Why Am I Teaching in Seoul, Shanghai, & Beijing? Read My Newest Publication “Preparing East Asian Undergraduates for the Cultural Challenges of Study in the U.S.”

Helping educate prospective students before they travel across the world to relocate in an unfamiliar culture with  little language skills is the most rewarding opportunity I have had thus far.  As demonstrated by research, the more cultural knowledge and experience a student has prior to study abroad, the more successful they will be with their academics, social life, communication, health, safety, and professional development in a new culture.

 

My newest publication, “Preparing East Asian Undergraduates for the Cultural Challenges of Study in the U.S.” is a condensed paper sharing how international students perceive U.S. cultural knowledge in regards to their preparation, transition, and adjustment during their first semester of U.S. study.  Ironically, although all participants wished they had been offered more formal lessons about U.S. culture prior to leaving their home country, not one had received or even heard about organized cultural training for study abroad!  YIKES!

 

THUS, for 5 1/2 weeks, my three objectives on the 2014 International Education Tour (Seoul, Shanghai, Beijing) is to:

1. Teach pre-departure U.S. college student success skills (U.S. culture, study skills, networking skills, language skills, and professional development skills) to students interested in U.S. study abroad.
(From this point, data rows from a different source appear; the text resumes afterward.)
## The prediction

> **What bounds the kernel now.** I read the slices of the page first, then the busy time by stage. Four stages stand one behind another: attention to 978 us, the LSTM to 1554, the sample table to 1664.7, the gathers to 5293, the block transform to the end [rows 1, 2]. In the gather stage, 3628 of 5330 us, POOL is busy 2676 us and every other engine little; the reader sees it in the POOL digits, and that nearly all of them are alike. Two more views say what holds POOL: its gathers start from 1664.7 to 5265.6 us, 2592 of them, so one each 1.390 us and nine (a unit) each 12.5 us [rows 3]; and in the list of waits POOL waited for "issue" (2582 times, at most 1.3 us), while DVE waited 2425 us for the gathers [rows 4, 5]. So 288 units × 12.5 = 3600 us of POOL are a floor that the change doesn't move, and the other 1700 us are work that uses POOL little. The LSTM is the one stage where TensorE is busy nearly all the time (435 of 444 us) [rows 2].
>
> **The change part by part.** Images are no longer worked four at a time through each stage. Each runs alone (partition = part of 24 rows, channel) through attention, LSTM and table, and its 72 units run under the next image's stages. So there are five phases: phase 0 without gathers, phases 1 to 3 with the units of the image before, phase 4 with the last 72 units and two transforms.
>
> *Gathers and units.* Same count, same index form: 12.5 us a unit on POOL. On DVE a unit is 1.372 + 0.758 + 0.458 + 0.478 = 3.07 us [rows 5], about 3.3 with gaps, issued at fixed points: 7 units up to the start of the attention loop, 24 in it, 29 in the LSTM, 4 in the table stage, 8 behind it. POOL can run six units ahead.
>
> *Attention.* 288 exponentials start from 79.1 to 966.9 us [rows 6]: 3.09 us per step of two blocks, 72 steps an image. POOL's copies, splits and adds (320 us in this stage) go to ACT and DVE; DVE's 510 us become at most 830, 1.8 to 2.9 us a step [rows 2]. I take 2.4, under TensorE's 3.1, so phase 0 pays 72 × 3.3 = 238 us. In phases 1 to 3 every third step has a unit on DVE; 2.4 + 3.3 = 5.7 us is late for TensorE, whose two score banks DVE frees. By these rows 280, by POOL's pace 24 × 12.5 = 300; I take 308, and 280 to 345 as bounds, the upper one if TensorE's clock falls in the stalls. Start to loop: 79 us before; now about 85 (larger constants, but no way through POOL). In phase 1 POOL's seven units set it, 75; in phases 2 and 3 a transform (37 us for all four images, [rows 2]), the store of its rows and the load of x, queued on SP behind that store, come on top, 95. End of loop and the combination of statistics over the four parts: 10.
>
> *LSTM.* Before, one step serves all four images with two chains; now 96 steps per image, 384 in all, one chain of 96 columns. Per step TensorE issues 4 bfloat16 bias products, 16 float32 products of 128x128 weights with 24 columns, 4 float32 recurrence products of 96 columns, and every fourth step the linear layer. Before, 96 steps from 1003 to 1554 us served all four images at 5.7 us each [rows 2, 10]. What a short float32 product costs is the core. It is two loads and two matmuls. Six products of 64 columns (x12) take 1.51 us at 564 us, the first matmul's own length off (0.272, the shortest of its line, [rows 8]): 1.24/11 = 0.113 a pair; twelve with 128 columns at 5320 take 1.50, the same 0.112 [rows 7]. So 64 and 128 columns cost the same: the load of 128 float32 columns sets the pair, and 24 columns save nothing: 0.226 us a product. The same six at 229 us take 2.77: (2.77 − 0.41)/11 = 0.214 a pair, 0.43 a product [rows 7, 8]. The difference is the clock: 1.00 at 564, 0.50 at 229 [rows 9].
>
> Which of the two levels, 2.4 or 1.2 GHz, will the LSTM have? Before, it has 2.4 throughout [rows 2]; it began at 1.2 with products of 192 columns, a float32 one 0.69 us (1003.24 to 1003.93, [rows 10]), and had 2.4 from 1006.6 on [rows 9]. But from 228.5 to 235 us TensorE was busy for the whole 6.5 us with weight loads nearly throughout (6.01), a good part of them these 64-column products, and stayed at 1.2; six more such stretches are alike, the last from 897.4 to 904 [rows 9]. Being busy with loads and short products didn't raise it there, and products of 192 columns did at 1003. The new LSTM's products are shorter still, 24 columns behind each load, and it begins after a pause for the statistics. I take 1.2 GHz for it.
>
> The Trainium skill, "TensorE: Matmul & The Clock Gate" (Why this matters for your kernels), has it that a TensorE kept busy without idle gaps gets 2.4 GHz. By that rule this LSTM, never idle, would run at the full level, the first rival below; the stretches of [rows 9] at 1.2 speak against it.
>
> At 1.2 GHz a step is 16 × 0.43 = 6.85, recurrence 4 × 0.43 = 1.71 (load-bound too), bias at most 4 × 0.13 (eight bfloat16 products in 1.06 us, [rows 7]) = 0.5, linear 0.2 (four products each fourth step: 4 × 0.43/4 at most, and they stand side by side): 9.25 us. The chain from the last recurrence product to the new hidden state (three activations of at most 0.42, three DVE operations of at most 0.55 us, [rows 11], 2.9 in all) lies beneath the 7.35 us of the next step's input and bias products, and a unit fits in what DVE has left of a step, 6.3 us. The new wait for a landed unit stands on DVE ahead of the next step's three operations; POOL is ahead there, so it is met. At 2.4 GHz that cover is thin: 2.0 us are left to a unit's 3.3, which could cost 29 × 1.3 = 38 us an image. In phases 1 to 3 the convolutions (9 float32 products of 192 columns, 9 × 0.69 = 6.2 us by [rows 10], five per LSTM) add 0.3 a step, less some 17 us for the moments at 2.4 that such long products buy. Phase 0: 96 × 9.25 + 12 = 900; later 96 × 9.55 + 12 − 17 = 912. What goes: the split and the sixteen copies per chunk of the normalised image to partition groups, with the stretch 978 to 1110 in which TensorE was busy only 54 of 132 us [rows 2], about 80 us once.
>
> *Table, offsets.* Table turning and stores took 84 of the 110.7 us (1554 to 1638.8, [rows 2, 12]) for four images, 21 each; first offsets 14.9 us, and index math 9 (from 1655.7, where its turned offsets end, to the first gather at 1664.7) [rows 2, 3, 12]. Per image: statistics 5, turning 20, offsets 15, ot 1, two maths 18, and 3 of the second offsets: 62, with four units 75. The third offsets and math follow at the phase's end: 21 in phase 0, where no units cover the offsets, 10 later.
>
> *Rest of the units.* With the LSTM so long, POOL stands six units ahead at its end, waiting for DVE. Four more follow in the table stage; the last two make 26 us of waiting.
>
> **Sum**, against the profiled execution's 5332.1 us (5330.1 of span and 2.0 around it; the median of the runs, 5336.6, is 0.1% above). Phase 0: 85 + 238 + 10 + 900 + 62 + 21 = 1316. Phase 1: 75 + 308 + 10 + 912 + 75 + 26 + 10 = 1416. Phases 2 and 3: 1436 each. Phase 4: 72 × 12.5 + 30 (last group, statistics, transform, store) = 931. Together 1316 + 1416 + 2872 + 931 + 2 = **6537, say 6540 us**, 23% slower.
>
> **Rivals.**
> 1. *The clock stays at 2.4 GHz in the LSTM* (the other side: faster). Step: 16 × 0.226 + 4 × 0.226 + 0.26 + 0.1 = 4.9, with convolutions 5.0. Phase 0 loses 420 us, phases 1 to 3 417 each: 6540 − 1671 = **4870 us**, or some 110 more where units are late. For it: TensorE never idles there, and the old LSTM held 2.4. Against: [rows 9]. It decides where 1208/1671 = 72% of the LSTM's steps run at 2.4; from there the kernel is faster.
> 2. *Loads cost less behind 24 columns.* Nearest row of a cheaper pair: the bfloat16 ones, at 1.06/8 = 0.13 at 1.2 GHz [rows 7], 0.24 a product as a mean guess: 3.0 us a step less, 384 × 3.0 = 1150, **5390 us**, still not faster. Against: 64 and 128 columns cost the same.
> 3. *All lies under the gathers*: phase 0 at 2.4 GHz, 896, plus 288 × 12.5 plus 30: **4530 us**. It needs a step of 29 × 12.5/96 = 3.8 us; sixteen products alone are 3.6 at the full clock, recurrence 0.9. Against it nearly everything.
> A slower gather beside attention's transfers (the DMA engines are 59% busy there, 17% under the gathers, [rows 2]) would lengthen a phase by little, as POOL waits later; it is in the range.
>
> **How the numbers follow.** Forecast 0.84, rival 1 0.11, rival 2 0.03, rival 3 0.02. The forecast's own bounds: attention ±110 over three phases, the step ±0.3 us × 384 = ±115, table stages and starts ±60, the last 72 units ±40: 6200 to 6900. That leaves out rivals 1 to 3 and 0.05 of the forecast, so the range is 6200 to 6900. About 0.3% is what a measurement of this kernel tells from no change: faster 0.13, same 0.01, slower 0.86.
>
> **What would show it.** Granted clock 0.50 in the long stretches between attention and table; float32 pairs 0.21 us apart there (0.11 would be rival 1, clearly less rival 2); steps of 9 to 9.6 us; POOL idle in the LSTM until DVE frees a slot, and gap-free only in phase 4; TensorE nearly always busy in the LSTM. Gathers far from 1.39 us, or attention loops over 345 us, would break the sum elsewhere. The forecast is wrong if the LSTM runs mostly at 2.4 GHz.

2. Teach college student success strategies to students interested in improving their academic, social, language, and professional skills for NEVADA colleges and universities.

3. Apply my pre-departure and post-arrival relocation and adjustment curriculum to my own (first-time) stay in Asia to feel and experience a glimpse of what my international students endure before, during, and immediately after relocating to a culturally rough (different) environment with little (to no) language skills, resources, or local contacts for support.

INTERNATIONAL EDUCATION IS AWESOME!!!!

With the right preparation and guidance, cultural transition and relocation can be MUCH EASIER.  Saving time, money, stress, and energy can produce GREATER OUTCOMES while reducing negative culture shock symptoms. Contact me to learn more about this subject or post a comment/question below.  Thanks for stopping by my blog.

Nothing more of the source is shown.